Purpose : Protein kinase C-alpha (PKCα) is a potent regulator of cell signaling cascades that plays a role in the modulation of the retinal rod bipolar cell (RBC) light response. Trophoblast glycoprotein (TPBG) is a leucine-rich repeat protein that is localized to the dendrites and synaptic terminals RBCs, but its function in the retina has not yet been examined. Using a phosphoproteomics approach, we identified TPBG as a PKCα-dependent phosphoprotein in RBCs. TPBG is phosphorylated on two serine residues within a PDZ-interacting motif in the C-terminal, cytoplasmic domain. We sought to identify a visual phenotype of antibody-mediated block of the TPBG C-terminal and N-terminal domains in vivo.

Methods : WT and PKCα-KO mouse eyes were injected intravitreally with TPBG antibodies coupled to the cell penetrating peptide, pep-1. The contralateral eyes were injected with either pep-1 alone, or pep-1 coupled to heat inactivated antibody as intra-animal controls. The mice were allowed to recover overnight in the dark, and scotopic and photopic electroretinograms (ERGs) were recorded simultaneously from both eyes.

Results : An antibody against the PDZ-interacting motif on the C-terminus of TPBG significantly attenuated the scotopic ERG b-wave in both WT and PKCα-KO mice when compared to controls. The effect was greater in PKCα-KO than WT mice for dim intensities.The N-terminal antibody had no effect on the scotopic b-wave in either group, and there were no changes under photopic conditions for either antibody. Following the ERGs, some retinas were removed and processed for immunfluorescence microscopy, which confirmed the accumulation of the TPBG antibody in RBCs.

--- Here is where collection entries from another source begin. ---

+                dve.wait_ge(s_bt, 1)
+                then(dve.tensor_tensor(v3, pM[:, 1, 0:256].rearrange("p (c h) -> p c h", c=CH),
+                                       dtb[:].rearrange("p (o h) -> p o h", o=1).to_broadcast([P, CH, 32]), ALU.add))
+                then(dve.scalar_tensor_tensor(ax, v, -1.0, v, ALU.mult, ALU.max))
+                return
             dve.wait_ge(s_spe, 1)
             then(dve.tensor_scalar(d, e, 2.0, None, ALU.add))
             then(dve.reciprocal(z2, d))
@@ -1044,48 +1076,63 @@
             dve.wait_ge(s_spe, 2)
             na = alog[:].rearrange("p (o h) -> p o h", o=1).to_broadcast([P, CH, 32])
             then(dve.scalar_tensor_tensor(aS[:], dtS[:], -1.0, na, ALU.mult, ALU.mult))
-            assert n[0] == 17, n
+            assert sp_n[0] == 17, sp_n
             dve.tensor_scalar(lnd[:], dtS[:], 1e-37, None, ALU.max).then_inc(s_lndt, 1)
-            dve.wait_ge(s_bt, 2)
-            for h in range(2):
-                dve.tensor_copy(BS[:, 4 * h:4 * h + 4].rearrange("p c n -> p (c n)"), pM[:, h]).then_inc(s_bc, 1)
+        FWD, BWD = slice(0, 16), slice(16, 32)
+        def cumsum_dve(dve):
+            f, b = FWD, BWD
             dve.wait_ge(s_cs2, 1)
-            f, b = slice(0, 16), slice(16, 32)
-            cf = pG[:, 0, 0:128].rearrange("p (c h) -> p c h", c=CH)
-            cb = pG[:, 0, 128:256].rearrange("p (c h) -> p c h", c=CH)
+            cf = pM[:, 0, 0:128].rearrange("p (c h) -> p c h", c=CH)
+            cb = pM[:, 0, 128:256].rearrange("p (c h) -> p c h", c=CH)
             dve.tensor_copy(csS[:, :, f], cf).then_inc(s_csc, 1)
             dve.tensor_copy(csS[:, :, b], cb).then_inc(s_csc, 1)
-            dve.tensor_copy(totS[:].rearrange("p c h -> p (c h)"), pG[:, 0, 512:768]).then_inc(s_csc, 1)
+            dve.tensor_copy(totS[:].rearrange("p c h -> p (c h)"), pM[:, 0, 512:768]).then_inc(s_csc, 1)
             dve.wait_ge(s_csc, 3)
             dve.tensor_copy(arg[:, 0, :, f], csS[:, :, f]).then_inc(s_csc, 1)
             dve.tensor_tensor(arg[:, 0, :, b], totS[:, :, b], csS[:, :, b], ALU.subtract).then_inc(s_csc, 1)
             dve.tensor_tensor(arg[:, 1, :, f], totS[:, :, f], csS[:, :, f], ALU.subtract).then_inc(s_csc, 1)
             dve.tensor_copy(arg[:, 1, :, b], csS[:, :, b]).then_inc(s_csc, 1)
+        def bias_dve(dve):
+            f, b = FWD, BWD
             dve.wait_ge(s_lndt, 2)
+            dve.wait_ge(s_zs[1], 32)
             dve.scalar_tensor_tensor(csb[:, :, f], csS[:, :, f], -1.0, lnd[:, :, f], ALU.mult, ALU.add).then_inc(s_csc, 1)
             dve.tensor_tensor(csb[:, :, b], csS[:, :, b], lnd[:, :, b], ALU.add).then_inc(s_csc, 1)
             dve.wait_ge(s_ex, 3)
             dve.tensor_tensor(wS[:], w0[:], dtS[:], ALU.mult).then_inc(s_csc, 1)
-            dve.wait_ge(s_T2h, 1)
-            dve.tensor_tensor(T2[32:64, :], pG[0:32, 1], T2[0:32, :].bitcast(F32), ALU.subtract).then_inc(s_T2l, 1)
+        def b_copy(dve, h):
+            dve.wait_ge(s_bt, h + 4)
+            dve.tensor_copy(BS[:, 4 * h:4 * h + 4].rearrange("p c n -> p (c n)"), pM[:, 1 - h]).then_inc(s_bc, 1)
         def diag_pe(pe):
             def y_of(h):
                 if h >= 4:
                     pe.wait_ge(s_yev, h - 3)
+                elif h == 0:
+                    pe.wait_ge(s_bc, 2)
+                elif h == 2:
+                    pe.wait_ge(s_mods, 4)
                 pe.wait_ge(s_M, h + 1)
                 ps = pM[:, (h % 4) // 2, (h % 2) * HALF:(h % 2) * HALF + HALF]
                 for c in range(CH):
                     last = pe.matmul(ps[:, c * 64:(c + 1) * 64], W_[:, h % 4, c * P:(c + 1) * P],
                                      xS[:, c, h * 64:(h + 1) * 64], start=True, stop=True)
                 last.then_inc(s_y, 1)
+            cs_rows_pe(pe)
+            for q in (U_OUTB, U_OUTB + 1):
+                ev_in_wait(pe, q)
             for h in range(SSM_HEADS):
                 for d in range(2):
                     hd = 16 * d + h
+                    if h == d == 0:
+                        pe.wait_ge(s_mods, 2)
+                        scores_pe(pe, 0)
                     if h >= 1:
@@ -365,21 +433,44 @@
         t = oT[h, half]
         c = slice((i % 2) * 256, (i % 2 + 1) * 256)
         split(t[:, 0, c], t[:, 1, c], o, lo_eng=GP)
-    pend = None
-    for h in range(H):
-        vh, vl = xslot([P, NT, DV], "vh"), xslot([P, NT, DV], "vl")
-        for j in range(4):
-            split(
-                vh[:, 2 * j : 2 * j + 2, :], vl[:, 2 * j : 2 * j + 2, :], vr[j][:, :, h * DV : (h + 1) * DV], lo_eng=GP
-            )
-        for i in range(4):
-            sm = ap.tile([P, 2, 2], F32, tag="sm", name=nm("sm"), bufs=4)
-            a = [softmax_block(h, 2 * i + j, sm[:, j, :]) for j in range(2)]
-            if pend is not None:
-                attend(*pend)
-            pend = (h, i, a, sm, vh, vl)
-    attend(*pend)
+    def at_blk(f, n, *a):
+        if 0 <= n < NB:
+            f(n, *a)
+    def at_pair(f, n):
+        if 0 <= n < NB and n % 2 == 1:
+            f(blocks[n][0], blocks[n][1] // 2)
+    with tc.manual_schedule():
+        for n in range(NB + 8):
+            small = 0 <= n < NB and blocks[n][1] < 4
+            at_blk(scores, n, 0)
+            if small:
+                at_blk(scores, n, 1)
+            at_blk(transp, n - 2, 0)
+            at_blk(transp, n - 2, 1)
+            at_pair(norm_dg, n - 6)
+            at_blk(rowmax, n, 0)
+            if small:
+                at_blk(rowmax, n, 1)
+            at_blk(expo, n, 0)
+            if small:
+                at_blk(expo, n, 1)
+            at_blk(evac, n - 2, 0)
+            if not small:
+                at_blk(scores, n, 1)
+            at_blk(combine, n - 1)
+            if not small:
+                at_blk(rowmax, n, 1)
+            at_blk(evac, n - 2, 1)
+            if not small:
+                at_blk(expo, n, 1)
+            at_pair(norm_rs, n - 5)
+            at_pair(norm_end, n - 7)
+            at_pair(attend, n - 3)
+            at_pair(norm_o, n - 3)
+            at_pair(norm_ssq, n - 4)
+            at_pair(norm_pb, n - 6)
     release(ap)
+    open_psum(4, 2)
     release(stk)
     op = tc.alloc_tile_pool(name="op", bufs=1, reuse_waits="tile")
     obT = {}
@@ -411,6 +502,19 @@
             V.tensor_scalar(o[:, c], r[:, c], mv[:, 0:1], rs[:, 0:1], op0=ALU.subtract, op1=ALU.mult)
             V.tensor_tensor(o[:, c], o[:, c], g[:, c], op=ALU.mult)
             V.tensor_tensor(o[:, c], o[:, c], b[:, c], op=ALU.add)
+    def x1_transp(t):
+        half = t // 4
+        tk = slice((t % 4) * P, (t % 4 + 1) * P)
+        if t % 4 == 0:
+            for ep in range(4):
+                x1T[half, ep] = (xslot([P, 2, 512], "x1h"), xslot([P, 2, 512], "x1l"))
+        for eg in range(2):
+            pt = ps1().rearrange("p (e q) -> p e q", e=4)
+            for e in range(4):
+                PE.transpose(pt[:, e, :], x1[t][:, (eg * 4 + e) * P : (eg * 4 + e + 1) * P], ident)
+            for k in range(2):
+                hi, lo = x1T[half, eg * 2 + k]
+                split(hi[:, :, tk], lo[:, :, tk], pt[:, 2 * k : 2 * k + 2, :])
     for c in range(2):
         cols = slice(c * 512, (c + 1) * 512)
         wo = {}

Conclusions : Our results suggest that interactions between TPBG and PDZ domain-containing proteins may be involved in modulation of the RBC light response. Evidence from other tissues suggests that TPBG may be involved in actin polymerization, filopodia formation, dendritic arborization, and synaptogenesis. Thus, TPBG may interact with proteins in RBC dendrites and synaptic terminals in a PKCα-dependent manner to shape RBC dendritic and synaptic morphology and to modulate the RBC light response.

This abstract was presented at the 2019 ARVO Annual Meeting, held in Vancouver, Canada, April 28 - May 2, 2019.